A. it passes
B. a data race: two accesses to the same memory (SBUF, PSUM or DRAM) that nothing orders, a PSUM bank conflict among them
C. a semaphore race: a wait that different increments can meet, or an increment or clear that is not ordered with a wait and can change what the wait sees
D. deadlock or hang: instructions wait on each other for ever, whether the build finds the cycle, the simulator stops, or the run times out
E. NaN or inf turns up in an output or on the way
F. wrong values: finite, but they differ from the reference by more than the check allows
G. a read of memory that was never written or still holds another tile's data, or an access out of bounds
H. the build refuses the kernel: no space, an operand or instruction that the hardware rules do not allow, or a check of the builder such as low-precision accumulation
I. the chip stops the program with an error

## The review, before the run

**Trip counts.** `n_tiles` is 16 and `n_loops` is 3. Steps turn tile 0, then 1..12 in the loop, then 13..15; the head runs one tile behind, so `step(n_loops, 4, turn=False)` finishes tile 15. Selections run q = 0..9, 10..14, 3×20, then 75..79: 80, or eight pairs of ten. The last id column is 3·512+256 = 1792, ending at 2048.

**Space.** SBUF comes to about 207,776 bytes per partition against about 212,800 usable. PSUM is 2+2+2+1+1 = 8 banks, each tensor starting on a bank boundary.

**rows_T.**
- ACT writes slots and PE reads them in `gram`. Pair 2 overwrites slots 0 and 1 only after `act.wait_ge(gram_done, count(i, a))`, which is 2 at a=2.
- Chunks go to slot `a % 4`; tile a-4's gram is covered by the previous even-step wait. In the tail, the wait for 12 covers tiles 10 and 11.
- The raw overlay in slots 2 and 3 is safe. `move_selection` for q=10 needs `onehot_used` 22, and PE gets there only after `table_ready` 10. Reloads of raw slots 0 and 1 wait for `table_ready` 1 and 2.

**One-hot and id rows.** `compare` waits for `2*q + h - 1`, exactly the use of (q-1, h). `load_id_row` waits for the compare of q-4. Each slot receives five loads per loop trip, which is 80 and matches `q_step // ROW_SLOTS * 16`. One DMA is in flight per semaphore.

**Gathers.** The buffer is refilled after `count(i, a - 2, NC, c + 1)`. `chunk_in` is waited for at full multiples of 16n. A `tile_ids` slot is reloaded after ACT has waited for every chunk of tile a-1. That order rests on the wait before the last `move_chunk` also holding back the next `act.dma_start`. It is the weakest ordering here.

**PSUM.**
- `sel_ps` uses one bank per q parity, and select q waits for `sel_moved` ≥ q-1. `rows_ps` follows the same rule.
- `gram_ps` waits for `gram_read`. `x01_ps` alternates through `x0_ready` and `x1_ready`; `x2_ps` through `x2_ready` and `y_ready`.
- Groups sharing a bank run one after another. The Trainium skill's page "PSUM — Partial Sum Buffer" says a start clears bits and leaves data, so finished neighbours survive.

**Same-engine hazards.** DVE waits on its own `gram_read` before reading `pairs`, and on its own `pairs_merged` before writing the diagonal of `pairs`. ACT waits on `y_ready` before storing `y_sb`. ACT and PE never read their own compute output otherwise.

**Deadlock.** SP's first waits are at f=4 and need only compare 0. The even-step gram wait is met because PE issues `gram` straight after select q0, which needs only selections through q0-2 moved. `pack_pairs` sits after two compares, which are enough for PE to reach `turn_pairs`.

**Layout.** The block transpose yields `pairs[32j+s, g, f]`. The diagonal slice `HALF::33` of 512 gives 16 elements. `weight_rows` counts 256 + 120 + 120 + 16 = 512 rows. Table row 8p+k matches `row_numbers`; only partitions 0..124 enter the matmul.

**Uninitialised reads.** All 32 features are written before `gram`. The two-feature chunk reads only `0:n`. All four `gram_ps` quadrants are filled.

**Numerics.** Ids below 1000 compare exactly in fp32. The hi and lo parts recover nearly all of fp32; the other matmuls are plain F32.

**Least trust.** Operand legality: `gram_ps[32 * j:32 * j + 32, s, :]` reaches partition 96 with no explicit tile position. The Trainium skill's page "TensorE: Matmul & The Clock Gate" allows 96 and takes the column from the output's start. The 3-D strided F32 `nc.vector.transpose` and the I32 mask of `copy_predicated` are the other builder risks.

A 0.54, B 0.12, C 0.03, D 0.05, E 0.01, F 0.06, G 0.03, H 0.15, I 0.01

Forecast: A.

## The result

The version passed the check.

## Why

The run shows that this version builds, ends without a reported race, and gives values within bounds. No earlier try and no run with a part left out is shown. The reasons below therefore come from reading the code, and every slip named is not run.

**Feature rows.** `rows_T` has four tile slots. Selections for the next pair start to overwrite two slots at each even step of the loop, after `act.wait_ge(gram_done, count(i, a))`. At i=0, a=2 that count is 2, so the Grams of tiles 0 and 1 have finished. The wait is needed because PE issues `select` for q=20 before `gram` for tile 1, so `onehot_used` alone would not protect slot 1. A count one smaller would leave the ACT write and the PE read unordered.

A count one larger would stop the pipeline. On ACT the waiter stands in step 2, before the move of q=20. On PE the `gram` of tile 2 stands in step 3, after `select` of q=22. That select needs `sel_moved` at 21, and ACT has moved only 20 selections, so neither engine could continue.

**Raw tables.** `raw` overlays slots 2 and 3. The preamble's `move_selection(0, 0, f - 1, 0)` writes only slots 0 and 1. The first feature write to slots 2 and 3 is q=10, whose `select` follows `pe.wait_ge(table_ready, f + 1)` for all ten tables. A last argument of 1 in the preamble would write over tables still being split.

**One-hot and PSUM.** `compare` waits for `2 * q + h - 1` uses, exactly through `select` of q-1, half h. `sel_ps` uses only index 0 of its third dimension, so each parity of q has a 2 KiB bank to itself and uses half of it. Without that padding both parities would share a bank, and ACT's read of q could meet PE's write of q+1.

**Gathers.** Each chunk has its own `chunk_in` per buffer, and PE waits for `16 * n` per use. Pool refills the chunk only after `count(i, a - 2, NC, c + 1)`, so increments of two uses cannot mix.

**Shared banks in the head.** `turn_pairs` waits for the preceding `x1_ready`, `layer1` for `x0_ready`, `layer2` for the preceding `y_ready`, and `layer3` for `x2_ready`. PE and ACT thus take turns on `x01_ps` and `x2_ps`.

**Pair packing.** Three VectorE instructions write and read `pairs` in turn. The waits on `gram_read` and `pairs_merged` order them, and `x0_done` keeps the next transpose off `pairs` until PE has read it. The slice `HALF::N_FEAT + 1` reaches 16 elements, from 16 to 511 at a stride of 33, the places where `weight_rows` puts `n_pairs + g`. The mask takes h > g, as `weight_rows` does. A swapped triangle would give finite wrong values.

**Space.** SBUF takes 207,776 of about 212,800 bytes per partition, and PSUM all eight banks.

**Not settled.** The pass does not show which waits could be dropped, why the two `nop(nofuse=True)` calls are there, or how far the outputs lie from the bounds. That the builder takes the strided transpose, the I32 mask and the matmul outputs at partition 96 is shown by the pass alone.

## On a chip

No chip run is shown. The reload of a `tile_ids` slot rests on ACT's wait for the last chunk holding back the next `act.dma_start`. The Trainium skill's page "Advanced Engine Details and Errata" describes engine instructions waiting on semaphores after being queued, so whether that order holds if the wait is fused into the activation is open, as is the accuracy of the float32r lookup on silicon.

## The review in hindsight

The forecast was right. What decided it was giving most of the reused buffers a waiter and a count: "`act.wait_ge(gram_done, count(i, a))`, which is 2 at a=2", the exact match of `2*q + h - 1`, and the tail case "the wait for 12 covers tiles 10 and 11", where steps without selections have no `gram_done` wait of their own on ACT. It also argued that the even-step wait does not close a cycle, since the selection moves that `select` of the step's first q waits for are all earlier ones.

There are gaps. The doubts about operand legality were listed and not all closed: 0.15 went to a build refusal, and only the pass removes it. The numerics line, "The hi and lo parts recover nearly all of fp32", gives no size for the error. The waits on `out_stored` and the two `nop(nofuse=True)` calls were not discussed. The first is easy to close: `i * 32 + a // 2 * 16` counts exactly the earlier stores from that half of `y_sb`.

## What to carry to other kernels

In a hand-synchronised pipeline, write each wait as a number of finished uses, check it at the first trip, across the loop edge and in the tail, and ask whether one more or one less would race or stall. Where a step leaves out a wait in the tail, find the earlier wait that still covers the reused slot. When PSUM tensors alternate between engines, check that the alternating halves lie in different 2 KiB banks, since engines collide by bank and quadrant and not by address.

• [Problem details]: Retype only this portion of the data above: the line containing "A count one larger", the line containing "uses cannot mix.", and all lines between them, exactly.

• [Answer box]:
A count one larger would stop the pipeline. On ACT the waiter stands in step 2, before the move of q=20. On PE the `gram` of tile 2 stands in step 3, after `select` of q=22. That select needs `sel_moved` at 21, and ACT has moved only 20 selections, so neither engine could continue.

**Raw tables.** `raw` overlays slots 2 and 3. The preamble's `move_selection(0, 0, f - 1, 0)` writes only slots 0 and 1. The first feature write to slots 2 and 3 is q=10, whose `select` follows `pe.wait_ge(table_ready, f + 1)` for all ten tables. A last argument of 1 in the preamble would write over tables still being split.

**One-hot and PSUM.** `compare` waits for `2 * q + h - 1` uses, exactly through `select` of q-1, half h. `sel_ps` uses only index 0 of its third dimension, so each parity of q has a 2 KiB bank to itself and uses half of it. Without that padding both parities would share a bank, and ACT's read of q could meet PE's write of q+1.

**Gathers.** Each chunk has its own `chunk_in` per buffer, and PE waits for `16 * n` per use. Pool refills the chunk only after `count(i, a - 2, NC, c + 1)`, so increments of two uses cannot mix.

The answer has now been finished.